Simeon Castille

No. 21, 26, 27
- Position: Cornerback

Personal information
- Born: October 12, 1985 (age 40) Phenix City, Alabama, U.S.
- Listed height: 6 ft 0 in (1.83 m)
- Listed weight: 195 lb (88 kg)

Career information
- High school: Briarwood Christian (Birmingham, Alabama)
- College: Alabama
- NFL draft: 2008: undrafted

Career history
- Cincinnati Bengals (2008); San Diego Chargers (2009); Florida Tuskers (2010); Minnesota Vikings (2010–2011)*; Virginia Destroyers (2011); Orlando Predators (2012–2013); San Jose SaberCats (2014);
- * Offseason or practice squad member only

Awards and highlights
- UFL champion (2011); 2× First-team All-SEC (2006, 2007);

Career NFL statistics
- Total tackles: 7
- Pass deflections: 1
- Stats at Pro Football Reference

Career AFL statistics
- Total tackles: 169
- Pass deflections: 41
- Interceptions: 15
- Stats at ArenaFan.com

= Simeon Castille =

American football player (born 1985)

Simeon Castille (born October 12, 1985) is an American former professional football player who was a cornerback in the National Football League (NFL). He played college football for the Alabama Crimson Tide. He owns and operates Stille Academy a training facility in Pelham, Alabama.

==Early life==
He was a high school All-American and State Champion at Briarwood Christian School. He played college football at the University of Alabama.

==Professional career==
He was signed by the Cincinnati Bengals as an undrafted free agent in 2008.

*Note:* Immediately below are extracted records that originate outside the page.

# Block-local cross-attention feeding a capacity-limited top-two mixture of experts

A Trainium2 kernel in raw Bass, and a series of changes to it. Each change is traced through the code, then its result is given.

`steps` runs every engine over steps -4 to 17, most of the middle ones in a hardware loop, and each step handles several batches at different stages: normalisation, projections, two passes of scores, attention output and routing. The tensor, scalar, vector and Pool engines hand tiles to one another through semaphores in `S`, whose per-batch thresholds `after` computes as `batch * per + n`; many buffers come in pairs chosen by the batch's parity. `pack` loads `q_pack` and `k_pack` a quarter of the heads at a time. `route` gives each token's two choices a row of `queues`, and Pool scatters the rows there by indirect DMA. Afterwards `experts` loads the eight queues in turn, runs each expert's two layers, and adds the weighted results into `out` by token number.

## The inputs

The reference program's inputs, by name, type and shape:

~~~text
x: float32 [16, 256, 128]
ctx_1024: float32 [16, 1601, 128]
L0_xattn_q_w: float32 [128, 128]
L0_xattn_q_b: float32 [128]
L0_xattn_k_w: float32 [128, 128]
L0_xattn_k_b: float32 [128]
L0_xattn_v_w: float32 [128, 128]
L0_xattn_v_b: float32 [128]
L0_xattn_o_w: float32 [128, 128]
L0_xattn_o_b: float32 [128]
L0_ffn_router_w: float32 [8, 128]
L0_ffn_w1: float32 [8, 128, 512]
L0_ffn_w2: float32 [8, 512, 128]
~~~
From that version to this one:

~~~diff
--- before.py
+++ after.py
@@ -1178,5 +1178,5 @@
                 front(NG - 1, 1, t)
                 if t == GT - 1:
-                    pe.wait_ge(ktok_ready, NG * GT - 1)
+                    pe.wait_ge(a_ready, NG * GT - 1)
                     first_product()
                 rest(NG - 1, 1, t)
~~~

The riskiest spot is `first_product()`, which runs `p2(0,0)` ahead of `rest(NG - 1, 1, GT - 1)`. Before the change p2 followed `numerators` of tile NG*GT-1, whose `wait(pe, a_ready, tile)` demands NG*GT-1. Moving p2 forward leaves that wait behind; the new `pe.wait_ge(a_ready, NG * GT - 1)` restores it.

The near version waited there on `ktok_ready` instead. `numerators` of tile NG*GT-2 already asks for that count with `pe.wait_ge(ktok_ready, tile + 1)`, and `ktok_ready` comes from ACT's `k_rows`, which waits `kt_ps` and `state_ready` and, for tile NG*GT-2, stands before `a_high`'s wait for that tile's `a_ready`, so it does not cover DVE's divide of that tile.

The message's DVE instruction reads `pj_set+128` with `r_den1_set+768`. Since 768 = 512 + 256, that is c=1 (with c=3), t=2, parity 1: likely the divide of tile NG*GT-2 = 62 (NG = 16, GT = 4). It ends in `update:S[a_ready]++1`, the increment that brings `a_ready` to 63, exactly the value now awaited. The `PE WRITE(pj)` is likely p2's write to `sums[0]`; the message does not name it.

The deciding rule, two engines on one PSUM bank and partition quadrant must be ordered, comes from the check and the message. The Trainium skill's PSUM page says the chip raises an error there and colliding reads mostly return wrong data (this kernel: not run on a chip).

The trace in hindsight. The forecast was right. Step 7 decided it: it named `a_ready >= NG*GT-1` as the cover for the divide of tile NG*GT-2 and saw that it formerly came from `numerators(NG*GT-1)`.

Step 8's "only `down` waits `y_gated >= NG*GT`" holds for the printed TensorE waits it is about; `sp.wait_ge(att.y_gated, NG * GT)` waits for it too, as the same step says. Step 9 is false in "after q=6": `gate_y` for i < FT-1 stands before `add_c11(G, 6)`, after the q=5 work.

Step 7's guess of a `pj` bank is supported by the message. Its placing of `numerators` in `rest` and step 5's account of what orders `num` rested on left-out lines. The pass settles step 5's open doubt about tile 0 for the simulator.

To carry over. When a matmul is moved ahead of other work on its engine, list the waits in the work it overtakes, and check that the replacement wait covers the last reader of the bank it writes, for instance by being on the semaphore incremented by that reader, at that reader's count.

On February 3, 2014, the Orlando Predators traded Castille was to the San Jose SaberCats in exchange for Quentin Sims, Andre Freeman and Syd'Quan Thompson.

==Personal life==
His father, Jeremiah, and brother, Tim, also played football in the NFL after attending Alabama. He married his wife Raquel Castille on August 14, 2018. They have three children: Simeon, Israel, and Selah. They attend and are active members of All Christ Church in Birmingham, Alabama. He opened Stille Academy in 2020. Castille was featured in American Underdog as Isaac Bruce in December 2021.

Simeon's brother, Caleb Castille, is an actor who starred in the movie Woodlawn, and is a member of the cast of the TV series, NCIS: Los Angeles.